故アヴィーチー、生前最後のインタビューで語った「幸せの基準」

DANIEL KREPS | 2018/04/21 11:15

| 28歳で亡くなったアヴィーチー (Photo by Sean Eriksson†) |


2017年のドキュメンタリー映画『Avicii: True Stories(原題)』の中で彼は「『レヴェルズ』で全てが始まったって感じだった」と語っている。これはバーグリングのDJ人生とキャリアに特化したドキュメンタリー作品だ。また、バーグリングがリリースしたアルバムは2枚。2013年の『トゥルー』と2015年の『ストーリーズ』である。しかし、DJとして絶頂期の2016年に彼はツアーからの撤退を宣言した。

「何を選択するにしても、これまで物欲で動いたことは一度もなかった。もちろん、成功したことで得たチャンスや安心感には感謝しているよ。世界中を飛び回って演奏できるなんて本当に恵まれていると分かっている。でも、アーティストとしての人生が大きくなりすぎて、人間としての人生がほんの少しになってしまった」と。

宣言通り、アヴィーチーが世界で最もギャラの高いEDM界のDJとなって2年後、彼はツアー人生から引退した。そして、健康上の問題でラスベガスでのレジデントDJを含む、既に決まっていたコンサートをすべてキャンセルしたのである。

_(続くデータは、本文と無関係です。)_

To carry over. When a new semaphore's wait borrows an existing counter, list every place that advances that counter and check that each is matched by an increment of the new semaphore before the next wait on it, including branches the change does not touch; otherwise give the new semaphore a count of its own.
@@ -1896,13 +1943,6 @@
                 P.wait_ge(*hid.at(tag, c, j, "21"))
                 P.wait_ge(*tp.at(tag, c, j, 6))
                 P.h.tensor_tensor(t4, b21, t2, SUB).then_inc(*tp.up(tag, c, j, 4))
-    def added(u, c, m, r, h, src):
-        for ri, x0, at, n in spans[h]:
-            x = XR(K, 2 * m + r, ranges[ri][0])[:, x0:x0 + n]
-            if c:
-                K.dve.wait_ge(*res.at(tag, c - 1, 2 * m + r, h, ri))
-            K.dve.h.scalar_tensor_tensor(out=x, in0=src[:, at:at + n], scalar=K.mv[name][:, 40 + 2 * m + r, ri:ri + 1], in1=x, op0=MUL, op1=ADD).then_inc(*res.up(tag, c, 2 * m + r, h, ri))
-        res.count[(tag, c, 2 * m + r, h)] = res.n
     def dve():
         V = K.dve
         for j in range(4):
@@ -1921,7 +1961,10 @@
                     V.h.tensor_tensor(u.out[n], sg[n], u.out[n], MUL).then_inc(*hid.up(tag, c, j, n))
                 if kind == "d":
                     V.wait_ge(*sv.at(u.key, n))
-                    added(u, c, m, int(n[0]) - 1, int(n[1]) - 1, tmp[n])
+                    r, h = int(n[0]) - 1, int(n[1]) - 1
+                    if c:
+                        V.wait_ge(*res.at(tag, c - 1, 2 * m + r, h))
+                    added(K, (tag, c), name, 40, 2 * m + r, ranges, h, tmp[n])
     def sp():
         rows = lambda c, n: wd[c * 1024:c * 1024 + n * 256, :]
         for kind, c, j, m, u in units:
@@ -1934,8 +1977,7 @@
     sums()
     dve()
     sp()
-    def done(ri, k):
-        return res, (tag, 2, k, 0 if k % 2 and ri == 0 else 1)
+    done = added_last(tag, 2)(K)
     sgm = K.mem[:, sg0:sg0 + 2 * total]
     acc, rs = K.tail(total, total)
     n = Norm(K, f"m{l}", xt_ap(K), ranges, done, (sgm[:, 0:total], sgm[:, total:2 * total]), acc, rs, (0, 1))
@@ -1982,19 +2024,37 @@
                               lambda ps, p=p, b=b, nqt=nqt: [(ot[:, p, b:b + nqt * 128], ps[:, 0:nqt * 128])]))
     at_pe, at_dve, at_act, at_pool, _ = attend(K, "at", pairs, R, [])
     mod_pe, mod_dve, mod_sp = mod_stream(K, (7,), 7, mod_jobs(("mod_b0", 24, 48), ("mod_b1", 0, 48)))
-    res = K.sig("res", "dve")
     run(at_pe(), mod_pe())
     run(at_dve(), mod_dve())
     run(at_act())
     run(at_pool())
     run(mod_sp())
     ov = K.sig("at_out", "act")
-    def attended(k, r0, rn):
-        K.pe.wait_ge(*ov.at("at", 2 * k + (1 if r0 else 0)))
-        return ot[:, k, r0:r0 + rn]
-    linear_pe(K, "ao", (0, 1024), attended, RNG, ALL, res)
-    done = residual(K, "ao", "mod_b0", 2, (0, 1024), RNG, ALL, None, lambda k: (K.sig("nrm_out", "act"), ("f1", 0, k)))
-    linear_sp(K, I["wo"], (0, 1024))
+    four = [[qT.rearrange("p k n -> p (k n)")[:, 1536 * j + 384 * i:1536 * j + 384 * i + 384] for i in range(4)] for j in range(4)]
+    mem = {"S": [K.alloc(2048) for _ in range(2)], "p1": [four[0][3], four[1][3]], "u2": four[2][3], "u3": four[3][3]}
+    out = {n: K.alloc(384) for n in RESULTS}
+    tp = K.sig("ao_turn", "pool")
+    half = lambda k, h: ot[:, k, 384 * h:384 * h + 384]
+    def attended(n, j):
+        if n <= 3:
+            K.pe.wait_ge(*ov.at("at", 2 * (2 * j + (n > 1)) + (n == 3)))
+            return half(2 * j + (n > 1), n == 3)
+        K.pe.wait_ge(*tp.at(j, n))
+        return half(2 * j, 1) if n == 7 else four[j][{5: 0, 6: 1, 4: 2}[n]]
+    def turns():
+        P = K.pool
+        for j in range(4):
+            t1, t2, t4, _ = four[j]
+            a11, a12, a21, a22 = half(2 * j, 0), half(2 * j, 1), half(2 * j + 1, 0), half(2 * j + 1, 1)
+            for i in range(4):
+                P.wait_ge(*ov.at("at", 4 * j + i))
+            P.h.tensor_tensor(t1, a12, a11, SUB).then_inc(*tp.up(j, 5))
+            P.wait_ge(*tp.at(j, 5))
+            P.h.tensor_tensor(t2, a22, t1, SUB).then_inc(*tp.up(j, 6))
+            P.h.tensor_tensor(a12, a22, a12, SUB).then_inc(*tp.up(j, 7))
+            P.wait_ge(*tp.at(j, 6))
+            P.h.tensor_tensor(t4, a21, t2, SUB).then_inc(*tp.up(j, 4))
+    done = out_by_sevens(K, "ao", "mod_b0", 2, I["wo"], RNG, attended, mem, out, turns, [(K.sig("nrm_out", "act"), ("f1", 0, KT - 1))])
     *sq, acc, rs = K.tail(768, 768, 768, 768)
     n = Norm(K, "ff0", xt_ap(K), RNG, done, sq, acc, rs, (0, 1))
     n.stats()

「どう生きるかを考える必要にかられた。成功するために成功を求めているって感じだったから、もう幸せを感じられなくなっていたのさ」と、2017年9月にバーグリングはローリングストーン誌に語っていた。これは彼のレコーディング・アーティストとして最後の作品であるEP『Avīci (01)』のリリース後に行われた取材だった。彼は続けた。「4、5、6年前からEDMは過飽和状態になってきた。あの頃から金が全てになったんだ。その頃から俺はEDMとの関わりを持ちたくないと思うようになった」と。

自身の作品を作る一方で、バーグリングは需要の高いコラボレーターであり、リミキサーだった。コールドプレイ(「ア・スカイ・フル・オブ・スターズ」や「ヒム・フォーザ・ウィークエンド」)、ワイクリフ・ジョンとサンタナ(2014年FIFAワールドカップのテーマ曲「Dar um Jeito(原題)」)、マドンナ、ロビン、メジャー・レイザー、ダフト・パンクなどなど、挙げればキリがない。また、デヴィッド・ゲッタとのコラボレーション曲「サンシャイン」は2012年にグラミー賞ダンス・レコーディング賞にノミネートされている。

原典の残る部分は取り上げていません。